Duelfer’s Bombshell

This article is from the archive of The New York Sun before the launch of its new website in 2022. The Sun has neither altered nor updated such articles but will seek to correct any errors, mis-categorizations or other problems introduced during transfer.

The New York Sun

In a little-noticed but highly significant interview aired Thursday evening by Fox News Channel, the chief American weapons inspector in Iraq, Charles Duelfer, said, “We found, you know, 10 or 12 sarin and mustard rounds.”

Mr. Duelfer is the successor to David Kay as the top American in Iraq searching for Saddam Hussein’s weapons of mass destruction. Mr. Kay, you may recall, is the man who became famous when, after months of searching, he returned to Washington and pronounced to the Senate Armed Services Committee in January, 2004, “We were all wrong” about the presence of weapons of mass destruction in Iraq.

That claim was bannered on headlines of newspapers around the world and has become ingrained in American political discourse. “There were no weapons of mass destruction in Iraq,”Al Gore said on June 24, 2004. New York Times columnist Paul Krugman wrote it May 11: “We found no weapons of mass destruction.” New York Times columnist Thomas Friedman wrote it April 8, 2004: “There are no weapons of mass destruction in Iraq.” New York Times columnist Bob Herbert wrote it February 6, 2004: “There were no weapons of mass destruction.” Howard Dean said on CNN April 4, 2004, “There were no weapons of mass destruction.

Now we learn from Mr. Duelfer that he has discovered not one, not two, but “10 or 12 sarin and mustard rounds.”

That may not sound like much. But it’s serious. The Web site of the Council on Foreign Relations, hardly a front for Iraq war hawks, says, “One hundred milligrams of sarin — about one drop — can kill the average person in a few minutes if he or she’s not given an antidote. Experts say sarin is more than 500 times as toxic as cyanide.” If Mr. Duelfer was able to find these shells in a vast country amid a population still intimidated by anti-American violence, there are more to be found. Even Mr. Kay, testifying to Congress on October 2, 2003, reported that Americans had found “a vial of live C. botulinum Okra B. from which a biological agent can be produced.…hidden in the home” of an Iraqi biological weapons scientist.

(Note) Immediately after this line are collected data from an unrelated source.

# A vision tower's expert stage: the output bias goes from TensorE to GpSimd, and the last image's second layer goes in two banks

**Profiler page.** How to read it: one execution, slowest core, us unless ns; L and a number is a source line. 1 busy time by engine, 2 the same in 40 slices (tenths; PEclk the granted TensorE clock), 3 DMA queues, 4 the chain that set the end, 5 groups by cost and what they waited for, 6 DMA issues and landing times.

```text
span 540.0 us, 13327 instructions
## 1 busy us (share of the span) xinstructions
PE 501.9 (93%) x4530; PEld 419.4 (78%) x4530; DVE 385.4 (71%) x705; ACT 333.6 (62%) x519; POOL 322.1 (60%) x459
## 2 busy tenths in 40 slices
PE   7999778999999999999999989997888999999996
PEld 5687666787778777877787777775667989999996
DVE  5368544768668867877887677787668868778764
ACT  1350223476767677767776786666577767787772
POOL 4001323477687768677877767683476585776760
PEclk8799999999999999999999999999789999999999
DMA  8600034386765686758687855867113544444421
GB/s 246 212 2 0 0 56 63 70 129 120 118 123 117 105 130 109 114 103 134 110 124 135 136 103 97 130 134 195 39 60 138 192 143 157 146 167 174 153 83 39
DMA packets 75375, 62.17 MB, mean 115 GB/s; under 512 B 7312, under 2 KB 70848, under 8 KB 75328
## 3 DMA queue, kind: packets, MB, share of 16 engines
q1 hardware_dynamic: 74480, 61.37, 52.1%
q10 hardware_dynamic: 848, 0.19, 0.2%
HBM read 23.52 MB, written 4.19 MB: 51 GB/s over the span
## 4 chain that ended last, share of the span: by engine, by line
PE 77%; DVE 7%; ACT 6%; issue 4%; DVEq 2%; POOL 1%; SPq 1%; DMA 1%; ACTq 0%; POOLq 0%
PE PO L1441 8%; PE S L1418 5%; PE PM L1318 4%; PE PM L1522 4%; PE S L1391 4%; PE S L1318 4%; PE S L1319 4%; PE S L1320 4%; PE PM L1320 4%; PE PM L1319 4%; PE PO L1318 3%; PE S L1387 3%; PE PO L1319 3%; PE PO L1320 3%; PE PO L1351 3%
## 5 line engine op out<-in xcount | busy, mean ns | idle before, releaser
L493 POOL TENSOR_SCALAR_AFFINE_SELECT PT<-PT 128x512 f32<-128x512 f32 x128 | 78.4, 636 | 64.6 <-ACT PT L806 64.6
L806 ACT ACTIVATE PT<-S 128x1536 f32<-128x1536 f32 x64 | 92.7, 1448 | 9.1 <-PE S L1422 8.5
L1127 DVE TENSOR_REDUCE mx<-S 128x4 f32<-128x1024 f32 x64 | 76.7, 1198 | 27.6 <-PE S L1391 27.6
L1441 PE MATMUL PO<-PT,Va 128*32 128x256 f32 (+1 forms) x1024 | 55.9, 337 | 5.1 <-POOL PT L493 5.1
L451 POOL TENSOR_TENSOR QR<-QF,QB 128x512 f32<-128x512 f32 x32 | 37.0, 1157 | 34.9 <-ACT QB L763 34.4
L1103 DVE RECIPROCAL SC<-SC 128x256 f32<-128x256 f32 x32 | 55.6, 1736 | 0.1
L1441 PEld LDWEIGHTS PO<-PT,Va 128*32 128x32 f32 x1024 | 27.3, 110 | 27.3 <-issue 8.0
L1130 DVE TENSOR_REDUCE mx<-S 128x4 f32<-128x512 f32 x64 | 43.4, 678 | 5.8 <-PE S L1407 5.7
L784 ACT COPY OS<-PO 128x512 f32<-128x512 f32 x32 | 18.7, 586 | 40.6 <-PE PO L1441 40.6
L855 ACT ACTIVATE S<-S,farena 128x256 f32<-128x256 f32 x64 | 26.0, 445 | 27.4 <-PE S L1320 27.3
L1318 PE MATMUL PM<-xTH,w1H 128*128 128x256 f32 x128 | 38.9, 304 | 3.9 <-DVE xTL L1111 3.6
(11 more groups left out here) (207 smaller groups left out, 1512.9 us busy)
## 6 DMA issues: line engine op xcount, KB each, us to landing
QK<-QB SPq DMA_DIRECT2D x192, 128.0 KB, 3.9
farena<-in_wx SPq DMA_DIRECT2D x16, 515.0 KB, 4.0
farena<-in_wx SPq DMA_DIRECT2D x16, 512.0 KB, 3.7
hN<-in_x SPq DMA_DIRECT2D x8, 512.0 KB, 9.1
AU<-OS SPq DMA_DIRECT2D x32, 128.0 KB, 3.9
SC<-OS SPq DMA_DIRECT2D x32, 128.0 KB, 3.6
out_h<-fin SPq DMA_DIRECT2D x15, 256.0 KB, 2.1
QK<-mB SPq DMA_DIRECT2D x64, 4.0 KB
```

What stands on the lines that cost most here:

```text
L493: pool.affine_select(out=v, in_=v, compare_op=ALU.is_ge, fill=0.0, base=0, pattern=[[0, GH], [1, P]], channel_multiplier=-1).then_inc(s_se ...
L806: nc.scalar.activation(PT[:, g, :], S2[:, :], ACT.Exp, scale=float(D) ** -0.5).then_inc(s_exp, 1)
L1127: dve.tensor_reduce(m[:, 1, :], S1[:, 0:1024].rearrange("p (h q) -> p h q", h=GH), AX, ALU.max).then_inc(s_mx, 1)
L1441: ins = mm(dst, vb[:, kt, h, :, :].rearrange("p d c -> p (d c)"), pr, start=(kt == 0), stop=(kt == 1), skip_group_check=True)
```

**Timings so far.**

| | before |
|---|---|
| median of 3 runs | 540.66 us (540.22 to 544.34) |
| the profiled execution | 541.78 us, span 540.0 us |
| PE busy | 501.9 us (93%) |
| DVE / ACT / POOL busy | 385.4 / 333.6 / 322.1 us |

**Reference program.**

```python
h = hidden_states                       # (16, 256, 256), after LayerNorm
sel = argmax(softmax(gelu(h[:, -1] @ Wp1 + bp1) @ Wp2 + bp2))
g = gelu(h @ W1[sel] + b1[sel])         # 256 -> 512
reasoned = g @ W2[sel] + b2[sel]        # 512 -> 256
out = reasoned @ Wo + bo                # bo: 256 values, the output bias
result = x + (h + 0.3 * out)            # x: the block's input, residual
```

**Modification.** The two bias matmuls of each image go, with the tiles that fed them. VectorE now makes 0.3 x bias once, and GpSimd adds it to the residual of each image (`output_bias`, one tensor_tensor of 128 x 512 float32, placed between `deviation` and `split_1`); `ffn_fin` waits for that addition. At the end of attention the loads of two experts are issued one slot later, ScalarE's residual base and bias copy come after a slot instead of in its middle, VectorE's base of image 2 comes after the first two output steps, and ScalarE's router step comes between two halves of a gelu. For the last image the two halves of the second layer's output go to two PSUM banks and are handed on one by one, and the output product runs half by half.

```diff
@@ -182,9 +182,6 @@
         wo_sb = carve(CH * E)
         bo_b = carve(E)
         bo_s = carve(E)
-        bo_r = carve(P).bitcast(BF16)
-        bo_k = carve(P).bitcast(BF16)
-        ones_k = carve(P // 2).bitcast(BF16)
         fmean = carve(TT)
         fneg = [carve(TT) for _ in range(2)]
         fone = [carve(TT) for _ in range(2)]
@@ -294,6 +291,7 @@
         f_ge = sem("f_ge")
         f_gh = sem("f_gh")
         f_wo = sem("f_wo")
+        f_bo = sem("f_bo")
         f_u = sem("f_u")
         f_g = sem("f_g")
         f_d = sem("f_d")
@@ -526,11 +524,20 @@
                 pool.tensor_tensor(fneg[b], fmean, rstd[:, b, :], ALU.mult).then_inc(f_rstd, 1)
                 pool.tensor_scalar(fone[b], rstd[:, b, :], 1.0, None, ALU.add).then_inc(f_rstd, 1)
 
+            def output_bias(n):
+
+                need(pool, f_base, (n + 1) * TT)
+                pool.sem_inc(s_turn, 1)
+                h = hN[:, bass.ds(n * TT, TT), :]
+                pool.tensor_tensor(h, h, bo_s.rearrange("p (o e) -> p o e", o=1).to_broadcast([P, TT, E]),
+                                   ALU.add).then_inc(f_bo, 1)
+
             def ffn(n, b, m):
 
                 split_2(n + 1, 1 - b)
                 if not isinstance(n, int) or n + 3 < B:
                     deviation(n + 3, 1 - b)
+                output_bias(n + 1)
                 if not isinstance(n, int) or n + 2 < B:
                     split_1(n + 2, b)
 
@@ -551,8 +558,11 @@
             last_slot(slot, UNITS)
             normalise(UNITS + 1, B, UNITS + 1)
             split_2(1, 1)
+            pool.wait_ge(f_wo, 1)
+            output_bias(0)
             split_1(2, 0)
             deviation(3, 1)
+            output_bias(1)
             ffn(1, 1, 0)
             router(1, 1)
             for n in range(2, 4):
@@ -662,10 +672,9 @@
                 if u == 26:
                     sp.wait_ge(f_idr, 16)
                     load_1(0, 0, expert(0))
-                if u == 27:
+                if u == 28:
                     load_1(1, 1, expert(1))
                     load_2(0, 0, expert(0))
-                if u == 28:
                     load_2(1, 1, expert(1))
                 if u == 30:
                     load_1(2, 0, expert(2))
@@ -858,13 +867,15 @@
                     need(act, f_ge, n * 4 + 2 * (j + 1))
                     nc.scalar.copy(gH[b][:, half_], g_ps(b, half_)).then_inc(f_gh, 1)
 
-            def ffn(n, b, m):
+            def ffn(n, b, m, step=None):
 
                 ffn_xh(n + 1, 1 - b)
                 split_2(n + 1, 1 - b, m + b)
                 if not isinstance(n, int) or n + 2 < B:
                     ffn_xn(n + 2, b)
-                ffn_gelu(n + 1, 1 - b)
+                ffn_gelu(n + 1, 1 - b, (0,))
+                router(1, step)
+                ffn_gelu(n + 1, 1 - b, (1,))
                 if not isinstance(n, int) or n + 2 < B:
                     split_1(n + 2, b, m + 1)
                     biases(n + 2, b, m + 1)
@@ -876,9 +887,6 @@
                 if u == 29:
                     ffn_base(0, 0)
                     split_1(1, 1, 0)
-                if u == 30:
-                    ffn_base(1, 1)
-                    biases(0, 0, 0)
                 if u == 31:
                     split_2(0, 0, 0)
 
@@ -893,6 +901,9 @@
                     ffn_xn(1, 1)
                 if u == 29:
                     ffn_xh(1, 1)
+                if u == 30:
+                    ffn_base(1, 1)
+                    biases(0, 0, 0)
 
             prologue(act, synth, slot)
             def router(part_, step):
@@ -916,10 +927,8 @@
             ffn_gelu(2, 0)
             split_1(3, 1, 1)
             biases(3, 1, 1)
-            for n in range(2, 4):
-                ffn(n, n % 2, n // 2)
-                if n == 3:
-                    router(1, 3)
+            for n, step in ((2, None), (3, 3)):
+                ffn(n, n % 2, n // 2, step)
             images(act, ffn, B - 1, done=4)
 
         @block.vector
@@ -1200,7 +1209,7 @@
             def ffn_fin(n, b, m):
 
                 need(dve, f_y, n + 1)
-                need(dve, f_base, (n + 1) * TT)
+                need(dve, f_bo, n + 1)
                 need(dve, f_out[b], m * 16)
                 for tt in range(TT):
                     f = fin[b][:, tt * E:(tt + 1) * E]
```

The New York Sun has reported on the 7-pound block of cyanide salt found in the Baghdad safehouse of Abu Musab al-Zarqawi in January 2004.

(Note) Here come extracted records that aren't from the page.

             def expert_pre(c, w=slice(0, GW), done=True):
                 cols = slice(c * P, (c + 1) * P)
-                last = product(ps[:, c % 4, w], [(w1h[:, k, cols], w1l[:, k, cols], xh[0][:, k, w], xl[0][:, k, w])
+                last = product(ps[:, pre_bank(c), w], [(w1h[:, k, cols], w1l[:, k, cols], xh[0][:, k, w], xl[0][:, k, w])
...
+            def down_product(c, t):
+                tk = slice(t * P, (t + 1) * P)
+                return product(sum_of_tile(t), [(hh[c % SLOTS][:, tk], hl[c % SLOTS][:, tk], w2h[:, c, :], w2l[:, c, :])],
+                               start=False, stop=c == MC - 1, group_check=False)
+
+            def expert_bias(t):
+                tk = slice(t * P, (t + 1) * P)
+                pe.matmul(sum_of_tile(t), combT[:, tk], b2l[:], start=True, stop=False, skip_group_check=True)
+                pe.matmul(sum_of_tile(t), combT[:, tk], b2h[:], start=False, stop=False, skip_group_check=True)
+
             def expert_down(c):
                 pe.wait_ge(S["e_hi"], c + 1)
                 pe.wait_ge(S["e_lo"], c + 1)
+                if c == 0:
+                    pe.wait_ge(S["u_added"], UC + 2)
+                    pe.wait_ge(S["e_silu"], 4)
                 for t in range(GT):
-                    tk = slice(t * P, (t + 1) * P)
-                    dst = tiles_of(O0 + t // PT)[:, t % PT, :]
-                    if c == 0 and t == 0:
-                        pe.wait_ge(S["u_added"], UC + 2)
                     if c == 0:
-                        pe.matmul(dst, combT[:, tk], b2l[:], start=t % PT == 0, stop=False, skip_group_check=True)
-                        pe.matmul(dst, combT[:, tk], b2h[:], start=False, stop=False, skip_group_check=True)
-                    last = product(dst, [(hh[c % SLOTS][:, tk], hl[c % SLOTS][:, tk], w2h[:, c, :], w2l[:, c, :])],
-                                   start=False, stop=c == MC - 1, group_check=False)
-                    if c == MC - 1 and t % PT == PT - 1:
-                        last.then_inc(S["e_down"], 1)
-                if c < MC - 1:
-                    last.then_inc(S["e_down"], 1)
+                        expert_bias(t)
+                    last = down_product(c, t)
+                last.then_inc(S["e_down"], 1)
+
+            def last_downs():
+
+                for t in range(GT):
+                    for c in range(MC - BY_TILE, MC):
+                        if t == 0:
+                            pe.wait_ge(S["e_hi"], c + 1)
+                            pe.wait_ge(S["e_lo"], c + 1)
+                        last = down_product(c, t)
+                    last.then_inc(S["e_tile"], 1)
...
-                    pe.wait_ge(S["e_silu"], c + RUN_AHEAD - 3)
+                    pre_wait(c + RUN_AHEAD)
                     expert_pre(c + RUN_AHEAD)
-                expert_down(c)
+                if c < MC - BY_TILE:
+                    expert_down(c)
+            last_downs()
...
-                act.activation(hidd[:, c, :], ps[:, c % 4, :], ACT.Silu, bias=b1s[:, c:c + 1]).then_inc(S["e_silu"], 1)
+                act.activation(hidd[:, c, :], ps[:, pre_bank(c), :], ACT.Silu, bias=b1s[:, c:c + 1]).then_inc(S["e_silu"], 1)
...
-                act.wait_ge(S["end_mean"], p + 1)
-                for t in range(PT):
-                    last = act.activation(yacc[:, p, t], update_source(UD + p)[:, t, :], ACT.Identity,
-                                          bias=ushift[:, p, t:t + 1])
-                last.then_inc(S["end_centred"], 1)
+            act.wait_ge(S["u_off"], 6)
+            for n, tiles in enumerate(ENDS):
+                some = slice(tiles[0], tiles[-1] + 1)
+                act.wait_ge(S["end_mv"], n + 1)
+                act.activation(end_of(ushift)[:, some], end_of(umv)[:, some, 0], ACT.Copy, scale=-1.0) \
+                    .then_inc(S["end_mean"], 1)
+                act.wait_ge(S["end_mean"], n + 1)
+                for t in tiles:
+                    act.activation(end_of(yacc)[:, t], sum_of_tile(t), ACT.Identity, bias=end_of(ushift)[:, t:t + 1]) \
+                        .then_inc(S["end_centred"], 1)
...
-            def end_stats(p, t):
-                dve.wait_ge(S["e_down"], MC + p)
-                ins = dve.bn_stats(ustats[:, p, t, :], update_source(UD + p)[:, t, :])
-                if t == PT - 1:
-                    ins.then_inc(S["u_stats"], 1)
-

Sarin. Mustard gas. Botulinum. Cyanide salt. It’s getting harder to claim that there were no weapons of mass destruction in Iraq. These columns argued against making disarmament the main reason for war, preferring an emphasis on freedom and democratization as outlined in the Iraq Liberation Act. Still, the disclosures remind us that we’d much rather have American soldiers and intelligence officers hunting for these weapons on foreign soil. The alternative would be to have American police and firemen and FBI agents swarming over the scene of a terrorist attack here in New York, trying to figure out after the fact what deadly substance had been used against us and where it came from.